Assigned task - Pick out each line of the records in which the word "instead" appears.
─── Input material ───
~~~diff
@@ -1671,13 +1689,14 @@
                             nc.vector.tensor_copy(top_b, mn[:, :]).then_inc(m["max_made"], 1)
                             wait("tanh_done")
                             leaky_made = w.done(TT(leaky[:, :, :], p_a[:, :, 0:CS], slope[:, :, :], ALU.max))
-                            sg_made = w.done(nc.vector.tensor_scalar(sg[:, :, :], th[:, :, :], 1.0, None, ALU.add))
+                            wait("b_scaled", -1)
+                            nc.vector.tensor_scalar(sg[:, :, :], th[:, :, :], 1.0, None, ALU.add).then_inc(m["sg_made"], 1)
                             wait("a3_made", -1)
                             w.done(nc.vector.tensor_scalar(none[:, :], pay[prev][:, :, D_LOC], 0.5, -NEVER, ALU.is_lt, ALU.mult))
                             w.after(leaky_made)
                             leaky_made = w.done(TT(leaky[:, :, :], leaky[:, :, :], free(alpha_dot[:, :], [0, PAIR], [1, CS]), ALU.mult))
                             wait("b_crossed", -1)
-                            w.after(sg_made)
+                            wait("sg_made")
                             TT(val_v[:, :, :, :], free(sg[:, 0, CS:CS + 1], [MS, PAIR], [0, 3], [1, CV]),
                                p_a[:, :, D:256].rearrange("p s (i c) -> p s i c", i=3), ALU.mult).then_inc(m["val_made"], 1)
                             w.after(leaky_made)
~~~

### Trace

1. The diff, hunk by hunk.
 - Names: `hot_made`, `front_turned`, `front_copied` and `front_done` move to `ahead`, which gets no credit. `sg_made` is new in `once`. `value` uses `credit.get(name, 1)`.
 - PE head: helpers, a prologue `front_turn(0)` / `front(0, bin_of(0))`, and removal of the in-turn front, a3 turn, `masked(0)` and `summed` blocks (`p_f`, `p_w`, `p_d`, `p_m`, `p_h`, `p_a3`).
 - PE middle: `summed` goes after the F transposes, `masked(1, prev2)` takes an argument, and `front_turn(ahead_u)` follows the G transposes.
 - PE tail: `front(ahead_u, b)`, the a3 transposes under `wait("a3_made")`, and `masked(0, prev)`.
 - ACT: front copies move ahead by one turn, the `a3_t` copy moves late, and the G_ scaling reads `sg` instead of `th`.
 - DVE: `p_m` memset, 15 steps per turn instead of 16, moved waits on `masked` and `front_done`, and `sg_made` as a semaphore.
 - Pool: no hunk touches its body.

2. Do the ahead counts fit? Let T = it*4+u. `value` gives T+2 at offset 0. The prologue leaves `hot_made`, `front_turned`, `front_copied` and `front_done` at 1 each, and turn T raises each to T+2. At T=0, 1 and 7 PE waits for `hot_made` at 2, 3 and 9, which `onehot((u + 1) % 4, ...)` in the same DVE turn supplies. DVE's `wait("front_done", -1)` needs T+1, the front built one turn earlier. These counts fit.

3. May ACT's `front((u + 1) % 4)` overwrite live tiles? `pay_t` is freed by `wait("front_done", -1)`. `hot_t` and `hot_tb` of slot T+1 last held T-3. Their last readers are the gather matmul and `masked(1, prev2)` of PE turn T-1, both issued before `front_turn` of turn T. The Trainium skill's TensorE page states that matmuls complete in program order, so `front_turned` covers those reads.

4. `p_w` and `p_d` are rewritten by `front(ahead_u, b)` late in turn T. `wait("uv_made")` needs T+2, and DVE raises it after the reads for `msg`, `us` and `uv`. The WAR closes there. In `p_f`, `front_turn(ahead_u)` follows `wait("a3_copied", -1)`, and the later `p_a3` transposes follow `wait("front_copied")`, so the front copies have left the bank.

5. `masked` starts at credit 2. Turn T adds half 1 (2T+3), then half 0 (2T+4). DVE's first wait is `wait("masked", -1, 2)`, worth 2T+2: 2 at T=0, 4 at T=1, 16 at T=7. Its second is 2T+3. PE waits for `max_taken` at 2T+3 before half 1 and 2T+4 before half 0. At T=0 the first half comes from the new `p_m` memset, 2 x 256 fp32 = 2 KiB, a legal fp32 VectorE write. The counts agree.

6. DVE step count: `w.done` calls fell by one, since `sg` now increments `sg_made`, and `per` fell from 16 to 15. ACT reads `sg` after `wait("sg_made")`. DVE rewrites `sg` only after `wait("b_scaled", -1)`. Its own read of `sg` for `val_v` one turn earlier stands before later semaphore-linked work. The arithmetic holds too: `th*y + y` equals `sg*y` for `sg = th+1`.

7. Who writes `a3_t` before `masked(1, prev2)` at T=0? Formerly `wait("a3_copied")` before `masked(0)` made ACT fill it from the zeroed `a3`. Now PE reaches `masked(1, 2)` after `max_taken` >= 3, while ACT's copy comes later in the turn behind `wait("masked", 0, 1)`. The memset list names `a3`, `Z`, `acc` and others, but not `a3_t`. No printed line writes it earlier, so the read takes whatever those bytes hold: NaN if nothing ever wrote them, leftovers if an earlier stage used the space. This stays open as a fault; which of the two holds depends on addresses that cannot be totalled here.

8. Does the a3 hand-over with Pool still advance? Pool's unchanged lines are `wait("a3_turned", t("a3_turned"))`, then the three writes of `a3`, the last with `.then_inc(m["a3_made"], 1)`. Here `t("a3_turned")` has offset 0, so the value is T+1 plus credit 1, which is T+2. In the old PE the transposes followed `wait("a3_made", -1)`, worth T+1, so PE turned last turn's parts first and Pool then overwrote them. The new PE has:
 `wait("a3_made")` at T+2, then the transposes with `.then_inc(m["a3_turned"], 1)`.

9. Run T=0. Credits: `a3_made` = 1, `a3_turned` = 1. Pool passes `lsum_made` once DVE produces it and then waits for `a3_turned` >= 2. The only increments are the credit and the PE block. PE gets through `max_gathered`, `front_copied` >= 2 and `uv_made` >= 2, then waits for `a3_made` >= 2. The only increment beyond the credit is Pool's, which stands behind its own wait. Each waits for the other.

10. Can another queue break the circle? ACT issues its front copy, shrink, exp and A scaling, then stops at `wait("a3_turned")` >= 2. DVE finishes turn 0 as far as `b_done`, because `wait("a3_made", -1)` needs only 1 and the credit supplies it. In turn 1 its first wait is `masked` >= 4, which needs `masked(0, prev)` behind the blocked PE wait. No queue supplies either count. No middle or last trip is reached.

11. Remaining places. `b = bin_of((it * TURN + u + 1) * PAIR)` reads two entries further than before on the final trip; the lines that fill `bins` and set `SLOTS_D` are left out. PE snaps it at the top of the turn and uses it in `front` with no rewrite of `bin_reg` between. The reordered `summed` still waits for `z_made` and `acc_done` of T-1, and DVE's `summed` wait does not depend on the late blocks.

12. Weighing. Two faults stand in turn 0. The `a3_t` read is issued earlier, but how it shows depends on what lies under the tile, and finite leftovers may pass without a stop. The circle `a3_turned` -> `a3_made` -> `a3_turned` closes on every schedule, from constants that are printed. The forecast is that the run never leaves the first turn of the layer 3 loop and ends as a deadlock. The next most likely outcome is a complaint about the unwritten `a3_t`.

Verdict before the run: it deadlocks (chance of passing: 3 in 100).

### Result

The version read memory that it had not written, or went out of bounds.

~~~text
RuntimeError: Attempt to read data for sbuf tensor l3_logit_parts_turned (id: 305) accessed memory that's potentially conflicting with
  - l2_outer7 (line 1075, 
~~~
───
Response box -
 - ACT: front copies move ahead by one turn, the `a3_t` copy moves late, and the G_ scaling reads `sg` instead of `th`.
 - DVE: `p_m` memset, 15 steps per turn instead of 16, moved waits on `masked` and `front_done`, and `sg_made` as a semaphore.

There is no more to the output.